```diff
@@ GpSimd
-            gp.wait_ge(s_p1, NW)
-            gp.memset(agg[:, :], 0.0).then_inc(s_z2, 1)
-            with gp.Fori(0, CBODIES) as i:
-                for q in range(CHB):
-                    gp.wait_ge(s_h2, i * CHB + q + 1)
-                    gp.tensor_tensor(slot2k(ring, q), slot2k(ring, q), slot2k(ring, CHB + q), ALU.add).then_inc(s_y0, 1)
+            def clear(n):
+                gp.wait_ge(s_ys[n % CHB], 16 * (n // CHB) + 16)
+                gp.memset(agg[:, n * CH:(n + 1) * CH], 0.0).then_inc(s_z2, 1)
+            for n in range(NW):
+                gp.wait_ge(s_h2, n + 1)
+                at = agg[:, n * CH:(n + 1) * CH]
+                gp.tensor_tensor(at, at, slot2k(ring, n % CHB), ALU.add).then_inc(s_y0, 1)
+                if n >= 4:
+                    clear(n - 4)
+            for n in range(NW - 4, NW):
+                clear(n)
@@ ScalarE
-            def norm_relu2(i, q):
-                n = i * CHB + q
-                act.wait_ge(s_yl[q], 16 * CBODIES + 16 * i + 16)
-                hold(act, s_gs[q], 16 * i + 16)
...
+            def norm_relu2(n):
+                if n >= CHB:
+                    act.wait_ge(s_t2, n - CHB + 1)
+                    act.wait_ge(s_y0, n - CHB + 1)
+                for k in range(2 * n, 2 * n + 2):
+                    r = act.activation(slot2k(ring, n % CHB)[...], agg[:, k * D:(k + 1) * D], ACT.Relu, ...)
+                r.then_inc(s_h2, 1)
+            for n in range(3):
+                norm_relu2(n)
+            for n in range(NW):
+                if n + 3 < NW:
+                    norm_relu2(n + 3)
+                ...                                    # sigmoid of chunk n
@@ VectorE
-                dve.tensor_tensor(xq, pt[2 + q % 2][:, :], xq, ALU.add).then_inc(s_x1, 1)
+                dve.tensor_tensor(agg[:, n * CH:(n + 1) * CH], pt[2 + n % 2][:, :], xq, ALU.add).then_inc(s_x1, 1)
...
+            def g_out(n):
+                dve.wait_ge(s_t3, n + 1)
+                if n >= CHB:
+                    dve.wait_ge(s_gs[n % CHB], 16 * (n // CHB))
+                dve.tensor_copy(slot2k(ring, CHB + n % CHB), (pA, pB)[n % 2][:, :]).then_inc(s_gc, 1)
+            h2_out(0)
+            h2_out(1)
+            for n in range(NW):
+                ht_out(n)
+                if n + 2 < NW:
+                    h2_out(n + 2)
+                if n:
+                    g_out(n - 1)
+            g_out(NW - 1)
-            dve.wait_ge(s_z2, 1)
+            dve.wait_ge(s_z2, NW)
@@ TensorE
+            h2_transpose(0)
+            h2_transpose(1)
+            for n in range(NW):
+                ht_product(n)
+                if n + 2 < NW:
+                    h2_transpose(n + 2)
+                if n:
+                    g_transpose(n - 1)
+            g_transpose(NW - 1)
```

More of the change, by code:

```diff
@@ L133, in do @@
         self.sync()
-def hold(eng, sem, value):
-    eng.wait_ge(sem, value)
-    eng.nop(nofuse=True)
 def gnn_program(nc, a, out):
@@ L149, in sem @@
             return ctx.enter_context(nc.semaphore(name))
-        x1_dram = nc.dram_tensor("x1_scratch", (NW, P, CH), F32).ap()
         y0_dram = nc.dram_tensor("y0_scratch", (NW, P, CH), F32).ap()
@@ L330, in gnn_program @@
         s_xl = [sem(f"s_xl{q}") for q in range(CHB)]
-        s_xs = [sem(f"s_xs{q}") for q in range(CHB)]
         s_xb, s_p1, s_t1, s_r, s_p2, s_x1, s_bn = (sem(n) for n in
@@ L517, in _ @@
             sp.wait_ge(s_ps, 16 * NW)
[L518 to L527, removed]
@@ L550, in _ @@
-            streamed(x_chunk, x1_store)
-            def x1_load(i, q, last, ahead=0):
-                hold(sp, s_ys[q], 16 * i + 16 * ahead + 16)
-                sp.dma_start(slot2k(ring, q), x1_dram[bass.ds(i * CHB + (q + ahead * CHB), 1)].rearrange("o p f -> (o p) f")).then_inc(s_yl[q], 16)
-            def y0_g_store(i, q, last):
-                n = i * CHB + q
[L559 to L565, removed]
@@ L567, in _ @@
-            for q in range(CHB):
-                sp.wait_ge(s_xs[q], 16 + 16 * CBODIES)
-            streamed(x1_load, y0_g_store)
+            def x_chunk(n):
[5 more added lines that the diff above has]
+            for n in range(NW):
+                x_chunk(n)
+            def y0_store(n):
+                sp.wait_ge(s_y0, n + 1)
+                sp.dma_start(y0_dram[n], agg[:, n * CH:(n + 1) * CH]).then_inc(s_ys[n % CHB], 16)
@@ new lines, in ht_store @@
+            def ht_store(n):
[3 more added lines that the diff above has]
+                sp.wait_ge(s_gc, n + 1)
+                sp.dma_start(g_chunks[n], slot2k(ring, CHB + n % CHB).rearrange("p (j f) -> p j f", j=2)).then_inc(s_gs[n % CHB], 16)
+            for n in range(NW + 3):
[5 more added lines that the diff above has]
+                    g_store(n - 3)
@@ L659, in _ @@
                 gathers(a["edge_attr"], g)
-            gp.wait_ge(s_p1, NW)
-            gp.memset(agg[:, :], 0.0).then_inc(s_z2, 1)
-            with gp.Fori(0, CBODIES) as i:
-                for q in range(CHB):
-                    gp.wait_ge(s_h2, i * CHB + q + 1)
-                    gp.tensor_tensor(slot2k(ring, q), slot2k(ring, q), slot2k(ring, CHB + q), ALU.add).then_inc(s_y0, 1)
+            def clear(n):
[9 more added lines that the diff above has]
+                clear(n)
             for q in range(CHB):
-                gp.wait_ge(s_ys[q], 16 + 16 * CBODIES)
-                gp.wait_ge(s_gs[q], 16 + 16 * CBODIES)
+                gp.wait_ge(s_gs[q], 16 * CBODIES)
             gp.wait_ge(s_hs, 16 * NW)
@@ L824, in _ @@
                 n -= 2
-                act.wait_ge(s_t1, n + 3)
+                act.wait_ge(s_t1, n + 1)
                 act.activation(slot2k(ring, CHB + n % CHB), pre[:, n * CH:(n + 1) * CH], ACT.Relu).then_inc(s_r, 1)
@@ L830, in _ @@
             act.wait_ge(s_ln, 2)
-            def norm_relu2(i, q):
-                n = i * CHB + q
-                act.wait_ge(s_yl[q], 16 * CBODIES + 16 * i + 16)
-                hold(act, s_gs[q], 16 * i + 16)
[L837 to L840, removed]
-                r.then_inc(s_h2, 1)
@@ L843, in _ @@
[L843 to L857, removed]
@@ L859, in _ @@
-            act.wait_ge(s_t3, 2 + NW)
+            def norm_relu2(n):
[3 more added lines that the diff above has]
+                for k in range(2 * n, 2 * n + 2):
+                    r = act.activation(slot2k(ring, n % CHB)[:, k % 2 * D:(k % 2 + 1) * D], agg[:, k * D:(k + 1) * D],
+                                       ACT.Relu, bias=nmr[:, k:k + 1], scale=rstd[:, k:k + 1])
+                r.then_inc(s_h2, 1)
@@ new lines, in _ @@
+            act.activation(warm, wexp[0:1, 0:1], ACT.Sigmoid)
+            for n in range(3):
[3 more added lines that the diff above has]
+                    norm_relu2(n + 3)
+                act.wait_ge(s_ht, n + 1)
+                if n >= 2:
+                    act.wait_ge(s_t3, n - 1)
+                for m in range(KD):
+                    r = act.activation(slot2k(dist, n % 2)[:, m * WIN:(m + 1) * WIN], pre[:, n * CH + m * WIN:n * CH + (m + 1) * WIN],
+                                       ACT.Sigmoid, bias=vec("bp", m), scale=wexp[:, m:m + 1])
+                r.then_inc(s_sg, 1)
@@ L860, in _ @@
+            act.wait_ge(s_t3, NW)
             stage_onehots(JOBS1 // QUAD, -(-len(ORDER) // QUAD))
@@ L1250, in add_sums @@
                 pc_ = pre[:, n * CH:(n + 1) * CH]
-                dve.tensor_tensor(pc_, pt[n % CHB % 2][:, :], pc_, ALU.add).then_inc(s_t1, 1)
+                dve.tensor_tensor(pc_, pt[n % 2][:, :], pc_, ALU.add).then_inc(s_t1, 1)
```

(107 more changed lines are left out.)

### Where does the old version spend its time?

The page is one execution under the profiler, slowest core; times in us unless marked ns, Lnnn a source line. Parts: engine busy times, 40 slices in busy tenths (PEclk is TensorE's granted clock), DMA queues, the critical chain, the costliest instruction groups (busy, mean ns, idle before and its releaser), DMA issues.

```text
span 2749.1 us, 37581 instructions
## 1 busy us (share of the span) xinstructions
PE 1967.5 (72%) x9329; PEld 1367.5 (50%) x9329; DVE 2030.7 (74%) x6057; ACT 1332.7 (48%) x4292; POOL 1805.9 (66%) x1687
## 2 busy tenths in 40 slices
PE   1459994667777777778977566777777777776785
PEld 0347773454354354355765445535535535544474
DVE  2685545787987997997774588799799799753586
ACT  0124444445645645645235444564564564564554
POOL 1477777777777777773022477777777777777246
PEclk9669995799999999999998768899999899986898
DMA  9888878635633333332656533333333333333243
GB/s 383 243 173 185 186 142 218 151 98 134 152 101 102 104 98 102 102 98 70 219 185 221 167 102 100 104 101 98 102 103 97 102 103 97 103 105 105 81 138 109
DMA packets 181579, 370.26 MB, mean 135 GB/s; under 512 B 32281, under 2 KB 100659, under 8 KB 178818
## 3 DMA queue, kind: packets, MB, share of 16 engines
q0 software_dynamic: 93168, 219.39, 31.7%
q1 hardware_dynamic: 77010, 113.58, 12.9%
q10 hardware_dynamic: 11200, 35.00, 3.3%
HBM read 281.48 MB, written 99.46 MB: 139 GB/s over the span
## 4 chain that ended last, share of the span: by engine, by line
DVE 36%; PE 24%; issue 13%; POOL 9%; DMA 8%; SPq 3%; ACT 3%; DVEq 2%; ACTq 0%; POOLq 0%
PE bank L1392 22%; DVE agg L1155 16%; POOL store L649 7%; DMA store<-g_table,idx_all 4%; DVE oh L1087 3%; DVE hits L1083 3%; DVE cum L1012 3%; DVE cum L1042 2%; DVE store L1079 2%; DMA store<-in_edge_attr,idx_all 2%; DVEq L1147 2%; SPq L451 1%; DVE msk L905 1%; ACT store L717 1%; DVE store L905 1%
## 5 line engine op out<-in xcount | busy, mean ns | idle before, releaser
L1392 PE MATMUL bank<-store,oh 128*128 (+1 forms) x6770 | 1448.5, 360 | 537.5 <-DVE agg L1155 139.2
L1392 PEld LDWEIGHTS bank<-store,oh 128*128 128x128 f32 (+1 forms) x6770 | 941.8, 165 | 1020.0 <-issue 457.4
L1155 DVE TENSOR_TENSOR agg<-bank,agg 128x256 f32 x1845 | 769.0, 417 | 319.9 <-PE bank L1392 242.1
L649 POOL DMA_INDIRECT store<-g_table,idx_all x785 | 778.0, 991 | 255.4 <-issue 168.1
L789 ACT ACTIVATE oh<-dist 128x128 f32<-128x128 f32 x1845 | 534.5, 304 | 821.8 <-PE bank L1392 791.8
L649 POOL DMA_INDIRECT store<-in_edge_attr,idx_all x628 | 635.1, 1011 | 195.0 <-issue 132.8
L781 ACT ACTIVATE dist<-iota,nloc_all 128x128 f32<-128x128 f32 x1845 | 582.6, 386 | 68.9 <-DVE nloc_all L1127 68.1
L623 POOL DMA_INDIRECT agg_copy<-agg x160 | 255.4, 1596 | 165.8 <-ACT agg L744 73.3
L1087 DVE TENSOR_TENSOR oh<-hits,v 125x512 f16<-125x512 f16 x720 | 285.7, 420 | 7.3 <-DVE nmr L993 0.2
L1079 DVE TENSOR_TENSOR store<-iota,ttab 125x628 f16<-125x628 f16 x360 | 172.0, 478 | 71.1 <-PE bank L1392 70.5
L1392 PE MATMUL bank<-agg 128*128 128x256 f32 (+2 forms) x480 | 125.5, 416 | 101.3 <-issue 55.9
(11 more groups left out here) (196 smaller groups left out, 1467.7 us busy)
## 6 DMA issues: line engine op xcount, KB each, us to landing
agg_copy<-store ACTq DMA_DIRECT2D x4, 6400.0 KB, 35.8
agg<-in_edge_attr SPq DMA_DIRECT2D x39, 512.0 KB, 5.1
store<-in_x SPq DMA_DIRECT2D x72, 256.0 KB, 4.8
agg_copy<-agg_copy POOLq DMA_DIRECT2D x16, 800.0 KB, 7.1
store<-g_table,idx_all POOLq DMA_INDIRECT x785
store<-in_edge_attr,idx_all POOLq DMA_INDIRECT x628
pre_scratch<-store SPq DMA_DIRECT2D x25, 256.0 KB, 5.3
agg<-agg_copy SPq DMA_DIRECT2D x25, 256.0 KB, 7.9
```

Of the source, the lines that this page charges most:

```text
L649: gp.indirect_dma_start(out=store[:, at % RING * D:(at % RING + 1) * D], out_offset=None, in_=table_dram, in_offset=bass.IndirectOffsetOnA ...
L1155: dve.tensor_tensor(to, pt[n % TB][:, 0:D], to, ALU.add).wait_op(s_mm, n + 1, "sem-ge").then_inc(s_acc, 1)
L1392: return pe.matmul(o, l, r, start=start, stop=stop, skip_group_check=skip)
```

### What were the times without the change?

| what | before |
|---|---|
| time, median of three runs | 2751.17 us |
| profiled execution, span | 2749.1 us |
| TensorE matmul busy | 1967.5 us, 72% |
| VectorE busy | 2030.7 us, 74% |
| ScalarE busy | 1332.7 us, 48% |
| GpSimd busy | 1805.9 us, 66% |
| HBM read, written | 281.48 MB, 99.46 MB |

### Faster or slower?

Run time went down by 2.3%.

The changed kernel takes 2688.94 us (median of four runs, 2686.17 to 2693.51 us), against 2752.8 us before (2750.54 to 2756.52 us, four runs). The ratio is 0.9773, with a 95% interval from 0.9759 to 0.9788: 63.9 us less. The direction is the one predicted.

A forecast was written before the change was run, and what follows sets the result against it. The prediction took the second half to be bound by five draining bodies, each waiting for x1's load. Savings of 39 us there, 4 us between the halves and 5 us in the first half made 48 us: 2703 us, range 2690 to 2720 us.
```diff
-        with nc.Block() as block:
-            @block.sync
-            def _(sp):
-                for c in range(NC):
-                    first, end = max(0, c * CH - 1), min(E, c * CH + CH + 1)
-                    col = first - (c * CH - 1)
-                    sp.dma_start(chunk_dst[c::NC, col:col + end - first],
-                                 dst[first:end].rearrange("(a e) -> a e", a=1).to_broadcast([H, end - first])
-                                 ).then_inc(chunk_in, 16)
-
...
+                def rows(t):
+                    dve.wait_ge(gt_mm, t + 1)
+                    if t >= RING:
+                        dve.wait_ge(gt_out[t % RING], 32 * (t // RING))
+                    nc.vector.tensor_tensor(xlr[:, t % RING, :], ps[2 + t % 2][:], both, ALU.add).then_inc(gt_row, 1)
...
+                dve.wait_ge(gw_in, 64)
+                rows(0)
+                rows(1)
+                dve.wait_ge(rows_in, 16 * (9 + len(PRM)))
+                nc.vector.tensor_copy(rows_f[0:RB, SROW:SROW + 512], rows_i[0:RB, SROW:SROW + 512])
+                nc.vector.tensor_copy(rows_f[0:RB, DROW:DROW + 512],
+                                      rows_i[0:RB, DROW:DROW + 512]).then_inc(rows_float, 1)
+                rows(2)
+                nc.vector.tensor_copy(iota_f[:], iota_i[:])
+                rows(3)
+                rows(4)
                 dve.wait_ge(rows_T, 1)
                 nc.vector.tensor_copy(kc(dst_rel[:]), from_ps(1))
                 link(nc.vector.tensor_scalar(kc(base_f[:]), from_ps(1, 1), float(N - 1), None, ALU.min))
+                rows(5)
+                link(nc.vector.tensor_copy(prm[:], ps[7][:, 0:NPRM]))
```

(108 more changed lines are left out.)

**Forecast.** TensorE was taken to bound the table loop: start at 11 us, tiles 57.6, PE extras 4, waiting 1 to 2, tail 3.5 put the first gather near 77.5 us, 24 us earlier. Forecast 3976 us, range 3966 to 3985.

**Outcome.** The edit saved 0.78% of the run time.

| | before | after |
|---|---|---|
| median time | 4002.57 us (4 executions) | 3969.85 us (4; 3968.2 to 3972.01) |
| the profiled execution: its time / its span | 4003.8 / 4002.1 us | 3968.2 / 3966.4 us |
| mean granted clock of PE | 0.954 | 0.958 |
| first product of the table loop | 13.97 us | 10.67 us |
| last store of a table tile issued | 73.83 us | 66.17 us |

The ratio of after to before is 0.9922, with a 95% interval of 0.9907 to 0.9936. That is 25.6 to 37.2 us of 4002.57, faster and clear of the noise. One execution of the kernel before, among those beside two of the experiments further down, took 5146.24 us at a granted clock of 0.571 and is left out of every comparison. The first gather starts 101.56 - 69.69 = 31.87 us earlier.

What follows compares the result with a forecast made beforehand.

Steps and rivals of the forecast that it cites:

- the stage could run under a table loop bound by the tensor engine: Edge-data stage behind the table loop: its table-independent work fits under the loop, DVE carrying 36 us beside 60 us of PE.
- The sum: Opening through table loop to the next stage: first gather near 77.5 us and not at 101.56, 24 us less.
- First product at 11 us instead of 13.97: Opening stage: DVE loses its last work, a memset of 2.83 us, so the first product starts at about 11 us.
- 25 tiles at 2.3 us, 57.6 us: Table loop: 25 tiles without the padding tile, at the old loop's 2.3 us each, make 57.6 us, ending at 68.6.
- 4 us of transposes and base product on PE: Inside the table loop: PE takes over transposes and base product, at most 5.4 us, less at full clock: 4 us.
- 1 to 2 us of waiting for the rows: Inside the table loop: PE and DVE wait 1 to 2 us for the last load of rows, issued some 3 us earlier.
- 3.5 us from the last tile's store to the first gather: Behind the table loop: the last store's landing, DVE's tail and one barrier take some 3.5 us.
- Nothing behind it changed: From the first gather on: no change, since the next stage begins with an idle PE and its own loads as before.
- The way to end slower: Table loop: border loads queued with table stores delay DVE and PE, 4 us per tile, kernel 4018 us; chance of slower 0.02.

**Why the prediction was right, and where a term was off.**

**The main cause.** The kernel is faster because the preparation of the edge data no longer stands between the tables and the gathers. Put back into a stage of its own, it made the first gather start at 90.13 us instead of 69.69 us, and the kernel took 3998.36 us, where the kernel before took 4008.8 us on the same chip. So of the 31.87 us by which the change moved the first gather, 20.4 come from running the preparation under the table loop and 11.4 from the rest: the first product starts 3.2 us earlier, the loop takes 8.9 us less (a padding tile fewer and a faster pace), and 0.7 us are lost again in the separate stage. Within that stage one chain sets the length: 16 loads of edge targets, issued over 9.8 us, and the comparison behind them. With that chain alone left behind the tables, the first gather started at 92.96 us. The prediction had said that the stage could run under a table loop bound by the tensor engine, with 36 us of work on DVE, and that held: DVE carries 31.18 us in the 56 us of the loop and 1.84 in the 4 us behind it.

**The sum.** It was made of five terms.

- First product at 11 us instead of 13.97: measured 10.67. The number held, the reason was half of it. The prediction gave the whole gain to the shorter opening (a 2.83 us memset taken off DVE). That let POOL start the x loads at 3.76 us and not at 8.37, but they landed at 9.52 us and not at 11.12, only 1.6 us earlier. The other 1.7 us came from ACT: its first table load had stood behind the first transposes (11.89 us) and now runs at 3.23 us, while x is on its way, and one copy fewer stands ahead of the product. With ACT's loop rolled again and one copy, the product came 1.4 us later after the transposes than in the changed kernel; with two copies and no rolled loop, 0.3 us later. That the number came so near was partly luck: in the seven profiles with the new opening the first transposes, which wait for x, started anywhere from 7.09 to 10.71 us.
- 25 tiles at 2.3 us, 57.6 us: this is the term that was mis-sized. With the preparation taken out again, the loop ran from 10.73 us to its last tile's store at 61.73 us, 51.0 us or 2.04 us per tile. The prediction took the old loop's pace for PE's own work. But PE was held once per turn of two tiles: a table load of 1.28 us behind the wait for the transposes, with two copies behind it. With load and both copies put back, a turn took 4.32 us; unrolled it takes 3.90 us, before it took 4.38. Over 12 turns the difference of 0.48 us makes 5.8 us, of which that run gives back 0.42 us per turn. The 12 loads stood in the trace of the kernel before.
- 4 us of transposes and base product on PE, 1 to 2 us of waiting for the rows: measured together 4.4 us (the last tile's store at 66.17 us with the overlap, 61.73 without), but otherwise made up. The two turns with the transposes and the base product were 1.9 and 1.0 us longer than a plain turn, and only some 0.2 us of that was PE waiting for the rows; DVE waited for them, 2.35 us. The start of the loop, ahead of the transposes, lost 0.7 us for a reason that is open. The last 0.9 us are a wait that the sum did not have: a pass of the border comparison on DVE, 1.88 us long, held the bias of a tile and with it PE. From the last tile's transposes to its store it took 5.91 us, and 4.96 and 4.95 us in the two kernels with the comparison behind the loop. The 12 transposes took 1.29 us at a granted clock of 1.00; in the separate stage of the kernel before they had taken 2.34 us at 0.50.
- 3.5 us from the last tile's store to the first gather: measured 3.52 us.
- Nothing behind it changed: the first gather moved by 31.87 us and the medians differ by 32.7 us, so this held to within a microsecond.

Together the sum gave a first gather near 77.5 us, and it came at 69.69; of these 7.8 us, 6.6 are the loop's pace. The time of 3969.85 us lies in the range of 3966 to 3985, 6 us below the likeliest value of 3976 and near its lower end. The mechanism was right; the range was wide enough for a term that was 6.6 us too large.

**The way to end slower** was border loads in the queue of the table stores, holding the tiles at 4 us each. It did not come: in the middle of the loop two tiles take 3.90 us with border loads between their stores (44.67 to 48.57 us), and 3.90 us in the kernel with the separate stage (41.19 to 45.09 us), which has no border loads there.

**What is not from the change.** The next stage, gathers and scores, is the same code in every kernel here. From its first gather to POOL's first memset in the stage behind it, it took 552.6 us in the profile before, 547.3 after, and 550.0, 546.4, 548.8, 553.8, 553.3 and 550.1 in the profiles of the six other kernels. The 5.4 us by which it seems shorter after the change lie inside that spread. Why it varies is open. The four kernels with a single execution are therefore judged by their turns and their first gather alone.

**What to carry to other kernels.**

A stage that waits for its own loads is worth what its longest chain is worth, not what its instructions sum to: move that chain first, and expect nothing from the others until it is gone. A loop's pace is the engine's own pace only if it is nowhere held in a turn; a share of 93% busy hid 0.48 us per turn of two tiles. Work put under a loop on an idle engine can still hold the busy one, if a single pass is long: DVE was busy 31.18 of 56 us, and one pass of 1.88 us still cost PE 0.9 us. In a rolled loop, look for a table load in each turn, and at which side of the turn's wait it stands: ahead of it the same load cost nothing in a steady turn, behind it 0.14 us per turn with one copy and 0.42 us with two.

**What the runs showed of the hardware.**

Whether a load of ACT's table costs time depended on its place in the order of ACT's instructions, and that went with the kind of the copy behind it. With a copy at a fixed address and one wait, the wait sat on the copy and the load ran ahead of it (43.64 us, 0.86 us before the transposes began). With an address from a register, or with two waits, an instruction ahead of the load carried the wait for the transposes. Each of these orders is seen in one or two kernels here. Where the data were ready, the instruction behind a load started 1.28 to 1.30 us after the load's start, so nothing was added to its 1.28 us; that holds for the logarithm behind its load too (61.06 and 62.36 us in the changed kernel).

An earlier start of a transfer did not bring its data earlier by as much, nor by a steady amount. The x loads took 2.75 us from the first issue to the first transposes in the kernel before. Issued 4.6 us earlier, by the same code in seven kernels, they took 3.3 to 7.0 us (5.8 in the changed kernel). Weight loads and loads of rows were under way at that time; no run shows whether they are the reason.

***

» TASK TO COMPLETE:
Show all lines from the entries that hold "removed".

» ANSWER BELOW:
[L518 to L527, removed]
[L559 to L565, removed]
[L837 to L840, removed]
[L843 to L857, removed]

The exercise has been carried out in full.